» **TASK OBJECTIVE**: Filter the records for lines holding the string "weights".

» **SUPPLIED INFORMATION**:
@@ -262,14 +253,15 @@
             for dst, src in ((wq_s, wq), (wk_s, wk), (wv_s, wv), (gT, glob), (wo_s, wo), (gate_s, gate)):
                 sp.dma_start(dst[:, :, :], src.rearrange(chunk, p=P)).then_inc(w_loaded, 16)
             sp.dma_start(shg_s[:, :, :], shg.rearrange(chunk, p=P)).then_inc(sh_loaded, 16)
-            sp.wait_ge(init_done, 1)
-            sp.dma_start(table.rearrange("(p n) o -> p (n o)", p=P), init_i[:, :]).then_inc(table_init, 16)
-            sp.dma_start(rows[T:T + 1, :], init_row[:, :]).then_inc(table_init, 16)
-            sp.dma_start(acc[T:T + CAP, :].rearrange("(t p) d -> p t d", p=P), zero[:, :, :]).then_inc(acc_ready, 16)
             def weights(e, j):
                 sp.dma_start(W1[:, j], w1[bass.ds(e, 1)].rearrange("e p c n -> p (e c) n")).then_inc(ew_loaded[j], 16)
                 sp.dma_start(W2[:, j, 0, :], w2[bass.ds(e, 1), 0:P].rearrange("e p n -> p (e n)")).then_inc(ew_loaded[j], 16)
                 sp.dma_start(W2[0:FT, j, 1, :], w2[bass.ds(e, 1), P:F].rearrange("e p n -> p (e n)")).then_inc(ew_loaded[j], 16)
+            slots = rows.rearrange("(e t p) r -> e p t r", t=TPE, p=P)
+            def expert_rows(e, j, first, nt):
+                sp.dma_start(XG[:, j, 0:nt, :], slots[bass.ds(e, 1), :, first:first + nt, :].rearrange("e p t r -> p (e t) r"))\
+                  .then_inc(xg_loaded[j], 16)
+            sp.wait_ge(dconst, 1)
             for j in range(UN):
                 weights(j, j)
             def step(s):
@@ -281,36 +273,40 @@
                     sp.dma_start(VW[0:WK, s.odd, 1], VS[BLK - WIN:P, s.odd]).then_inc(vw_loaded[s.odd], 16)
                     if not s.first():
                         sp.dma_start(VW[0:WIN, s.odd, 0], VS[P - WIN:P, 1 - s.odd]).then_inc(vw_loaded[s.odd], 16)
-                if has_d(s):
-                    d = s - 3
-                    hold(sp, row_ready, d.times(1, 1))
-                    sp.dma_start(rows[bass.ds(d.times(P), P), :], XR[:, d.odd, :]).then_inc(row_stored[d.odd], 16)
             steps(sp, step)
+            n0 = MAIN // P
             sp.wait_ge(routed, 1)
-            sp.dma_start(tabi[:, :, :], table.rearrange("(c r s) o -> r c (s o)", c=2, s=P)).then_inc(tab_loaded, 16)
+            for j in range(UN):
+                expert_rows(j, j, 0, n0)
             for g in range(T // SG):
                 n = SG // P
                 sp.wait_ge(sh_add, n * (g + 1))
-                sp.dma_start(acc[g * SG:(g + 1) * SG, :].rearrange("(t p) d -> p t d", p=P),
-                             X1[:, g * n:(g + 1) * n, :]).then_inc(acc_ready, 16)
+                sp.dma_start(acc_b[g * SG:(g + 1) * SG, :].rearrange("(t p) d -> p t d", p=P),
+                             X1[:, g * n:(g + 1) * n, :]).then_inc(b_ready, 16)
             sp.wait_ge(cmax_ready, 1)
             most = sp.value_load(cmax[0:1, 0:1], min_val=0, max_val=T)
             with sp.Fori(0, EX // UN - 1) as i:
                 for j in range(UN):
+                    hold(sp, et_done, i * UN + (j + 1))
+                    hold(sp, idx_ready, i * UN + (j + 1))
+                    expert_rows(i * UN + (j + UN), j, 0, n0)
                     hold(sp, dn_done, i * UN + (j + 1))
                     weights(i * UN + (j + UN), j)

» **TASK RESULT**:
             def weights(e, j):
                 weights(j, j)
                     weights(i * UN + (j + UN), j)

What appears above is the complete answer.